In other words, if an extreme event occurs, the affected party must do everything in their power to ease the negative effects of the event on their contractual obligations. The member must also communicate the situation to all other members in the agreement. If the member takes these steps and proves the event was a force majeure, they may be free of liability if the event prevents them from upholding their end of the agreement.

What is a force majeure event?

A force majeure clause often includes examples of events like fires or floods, but this list is not exhaustive. Still, including specific events in your force majeure clause may make it easier to enforce should the event occur.
An important part of this clause is the definition of a force majeure event, which is often a catch-all phrase such as “any unforeseen and uncontrollable event.” Authorities evaluate these events on a case-by-case basis. As such, the party using this contractual defense must provide evidence of:
  • The occurrence of the event
  • How it affected them
  • How it was beyond their control to mitigate the effects of the event
Courts are unlikely to support a force majeure defense when the contract does not define the term. If you fail to include a force majeure clause, you’ll likely need to use the contractual defense of “frustration of purpose” instead. In this case, the parties may argue that the contract is voidable because its purpose has disappeared due to forces out of their control.

Is a force majeure clause necessary?

Depending on your field of work, including a force majeure clause may or may not be necessary. While an unforeseeable event may make your job difficult, it may not make it impossible. For instance, consultants may not need this clause because technology helps them deliver services regardless of events that restrict physical meetings.
However, if you work in construction, shipping services, or live event performances, consider adding a force majeure clause to your contracts. Natural disasters such as floods, fires, or extreme cold or heat can easily impact workers in these industries. A force majeure clause is important because it protects parties from liability when something makes upholding the terms of a contract impossible.
Keep in mind that a party must prove the impossibility of fulfilling their contract. This burden of proof may make it difficult to invoke the force majeure clause. Talk with a lawyer before using this clause as a defense if you think you’re unable to uphold a contract.

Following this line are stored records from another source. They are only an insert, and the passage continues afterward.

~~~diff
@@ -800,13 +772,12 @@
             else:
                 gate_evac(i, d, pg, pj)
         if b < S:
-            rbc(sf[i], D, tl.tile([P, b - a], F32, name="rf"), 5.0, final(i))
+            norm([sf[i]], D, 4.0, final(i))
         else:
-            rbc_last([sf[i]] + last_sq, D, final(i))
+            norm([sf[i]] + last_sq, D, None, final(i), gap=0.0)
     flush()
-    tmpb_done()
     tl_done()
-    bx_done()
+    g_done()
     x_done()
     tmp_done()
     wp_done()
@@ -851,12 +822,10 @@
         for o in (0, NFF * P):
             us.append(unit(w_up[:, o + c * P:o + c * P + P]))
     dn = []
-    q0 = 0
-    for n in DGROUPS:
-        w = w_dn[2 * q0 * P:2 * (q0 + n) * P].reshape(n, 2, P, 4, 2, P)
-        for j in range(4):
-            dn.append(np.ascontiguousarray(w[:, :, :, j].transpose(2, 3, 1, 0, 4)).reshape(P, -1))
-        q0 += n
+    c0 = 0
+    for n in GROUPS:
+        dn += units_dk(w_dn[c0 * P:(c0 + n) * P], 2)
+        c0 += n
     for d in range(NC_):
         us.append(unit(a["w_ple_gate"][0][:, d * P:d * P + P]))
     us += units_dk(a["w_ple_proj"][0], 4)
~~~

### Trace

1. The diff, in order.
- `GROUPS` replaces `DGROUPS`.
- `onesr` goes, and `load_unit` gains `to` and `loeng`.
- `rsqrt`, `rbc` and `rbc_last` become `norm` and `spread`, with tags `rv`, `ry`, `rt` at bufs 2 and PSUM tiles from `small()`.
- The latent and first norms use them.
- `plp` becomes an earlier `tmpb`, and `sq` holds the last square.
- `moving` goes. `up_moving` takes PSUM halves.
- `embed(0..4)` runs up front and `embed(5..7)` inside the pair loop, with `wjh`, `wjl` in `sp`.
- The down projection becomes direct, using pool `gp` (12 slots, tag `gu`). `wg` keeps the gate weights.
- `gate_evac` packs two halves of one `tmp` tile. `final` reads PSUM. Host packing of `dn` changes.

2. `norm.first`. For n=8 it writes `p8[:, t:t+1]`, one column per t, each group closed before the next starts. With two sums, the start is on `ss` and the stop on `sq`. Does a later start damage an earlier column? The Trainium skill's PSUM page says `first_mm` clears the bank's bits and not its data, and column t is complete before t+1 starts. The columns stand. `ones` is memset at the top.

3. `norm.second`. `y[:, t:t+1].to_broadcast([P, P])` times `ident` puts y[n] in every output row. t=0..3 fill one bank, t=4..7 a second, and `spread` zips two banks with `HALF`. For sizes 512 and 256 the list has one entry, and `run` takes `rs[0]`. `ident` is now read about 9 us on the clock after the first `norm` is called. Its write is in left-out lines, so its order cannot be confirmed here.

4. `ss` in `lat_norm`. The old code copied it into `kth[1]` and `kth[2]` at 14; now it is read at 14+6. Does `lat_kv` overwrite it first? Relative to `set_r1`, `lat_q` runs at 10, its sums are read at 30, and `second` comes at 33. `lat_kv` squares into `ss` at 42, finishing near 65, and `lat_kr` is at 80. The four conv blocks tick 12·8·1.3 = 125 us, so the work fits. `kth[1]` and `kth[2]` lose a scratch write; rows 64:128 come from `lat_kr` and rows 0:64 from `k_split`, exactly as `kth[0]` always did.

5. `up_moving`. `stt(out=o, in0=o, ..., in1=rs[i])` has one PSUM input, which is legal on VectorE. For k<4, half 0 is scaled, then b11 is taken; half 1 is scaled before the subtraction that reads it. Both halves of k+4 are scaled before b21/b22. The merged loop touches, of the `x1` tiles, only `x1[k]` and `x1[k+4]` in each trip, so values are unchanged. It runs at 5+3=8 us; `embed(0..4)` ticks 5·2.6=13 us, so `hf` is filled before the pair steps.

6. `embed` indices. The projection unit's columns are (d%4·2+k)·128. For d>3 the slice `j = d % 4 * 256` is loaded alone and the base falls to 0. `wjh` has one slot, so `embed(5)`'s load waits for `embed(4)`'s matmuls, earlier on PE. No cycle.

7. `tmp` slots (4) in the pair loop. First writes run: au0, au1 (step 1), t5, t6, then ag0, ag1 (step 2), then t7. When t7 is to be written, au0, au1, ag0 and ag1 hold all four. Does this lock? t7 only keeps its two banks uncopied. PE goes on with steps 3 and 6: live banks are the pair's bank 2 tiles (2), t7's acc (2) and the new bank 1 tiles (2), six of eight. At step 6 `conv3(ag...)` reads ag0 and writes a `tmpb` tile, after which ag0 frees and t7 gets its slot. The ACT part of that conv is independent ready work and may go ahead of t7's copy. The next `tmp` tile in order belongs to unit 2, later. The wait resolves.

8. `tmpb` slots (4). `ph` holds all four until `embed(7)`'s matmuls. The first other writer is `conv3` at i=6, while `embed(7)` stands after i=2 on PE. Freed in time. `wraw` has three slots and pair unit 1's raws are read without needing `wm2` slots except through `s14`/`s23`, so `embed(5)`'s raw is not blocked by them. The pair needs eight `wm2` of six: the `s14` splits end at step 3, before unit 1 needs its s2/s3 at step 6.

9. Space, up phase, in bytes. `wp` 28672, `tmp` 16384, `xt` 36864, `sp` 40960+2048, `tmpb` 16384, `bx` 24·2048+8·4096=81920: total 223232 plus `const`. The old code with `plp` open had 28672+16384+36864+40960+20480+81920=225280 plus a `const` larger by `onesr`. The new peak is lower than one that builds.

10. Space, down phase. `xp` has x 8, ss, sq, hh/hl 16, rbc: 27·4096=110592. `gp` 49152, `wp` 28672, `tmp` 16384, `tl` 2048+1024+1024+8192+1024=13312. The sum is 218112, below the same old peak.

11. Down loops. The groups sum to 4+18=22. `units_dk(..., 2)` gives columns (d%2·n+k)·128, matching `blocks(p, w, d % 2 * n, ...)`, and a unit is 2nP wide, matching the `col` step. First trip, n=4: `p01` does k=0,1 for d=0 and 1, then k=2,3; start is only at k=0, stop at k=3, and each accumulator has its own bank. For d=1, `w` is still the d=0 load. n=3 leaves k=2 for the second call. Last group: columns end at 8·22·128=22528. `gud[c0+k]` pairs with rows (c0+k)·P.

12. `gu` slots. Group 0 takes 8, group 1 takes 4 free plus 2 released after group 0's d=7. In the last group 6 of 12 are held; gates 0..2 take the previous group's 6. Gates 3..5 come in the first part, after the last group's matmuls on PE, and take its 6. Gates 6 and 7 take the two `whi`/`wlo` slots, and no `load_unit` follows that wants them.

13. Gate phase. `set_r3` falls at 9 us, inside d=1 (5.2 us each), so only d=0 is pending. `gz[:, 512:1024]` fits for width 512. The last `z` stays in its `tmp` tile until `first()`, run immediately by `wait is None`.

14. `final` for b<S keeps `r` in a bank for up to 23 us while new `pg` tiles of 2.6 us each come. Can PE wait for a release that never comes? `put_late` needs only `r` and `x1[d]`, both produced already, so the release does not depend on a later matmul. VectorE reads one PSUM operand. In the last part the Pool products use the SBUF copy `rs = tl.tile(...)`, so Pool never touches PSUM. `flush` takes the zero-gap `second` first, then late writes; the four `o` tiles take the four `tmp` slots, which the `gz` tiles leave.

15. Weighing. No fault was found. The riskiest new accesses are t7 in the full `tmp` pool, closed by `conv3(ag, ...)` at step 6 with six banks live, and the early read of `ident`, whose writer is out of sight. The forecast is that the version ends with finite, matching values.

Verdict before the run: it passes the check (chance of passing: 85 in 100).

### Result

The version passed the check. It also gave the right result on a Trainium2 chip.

What happens without a force majeure clause?

Without a force majeure clause, the parties in a contract must resolve their conflict through negotiation or legal action.
For example, if an earthquake destroys a large part of a construction project, the parties might agree that the event was out of the construction crew’s control. They might decide to amend their contract to change the project’s expected date of completion. The client might also agree to reimburse the construction company for any damaged equipment or supplies (or they may require the construction company to pay for those losses). If the parties can’t agree on how to resolve the problem, they will likely follow the procedures for dispute resolution outlined in their contract (e.g., mediation or arbitration).
You might need to cancel a contract when you try everything in your power to overcome an obstacle but still cannot uphold the contract. Some contracts outline the repercussions of ending a contract early. For instance, some freelancers require clients to pay a cancelation fee if the client cancels early. Alternatively, the freelancer may reimburse a retainer fee to clients if the freelancer has to cancel.
In either case, refer to your contract to see how to handle a contract breach. If the contract doesn’t have terms to address the situation appropriately, one party may put forward a legal claim to enforce the contract in court.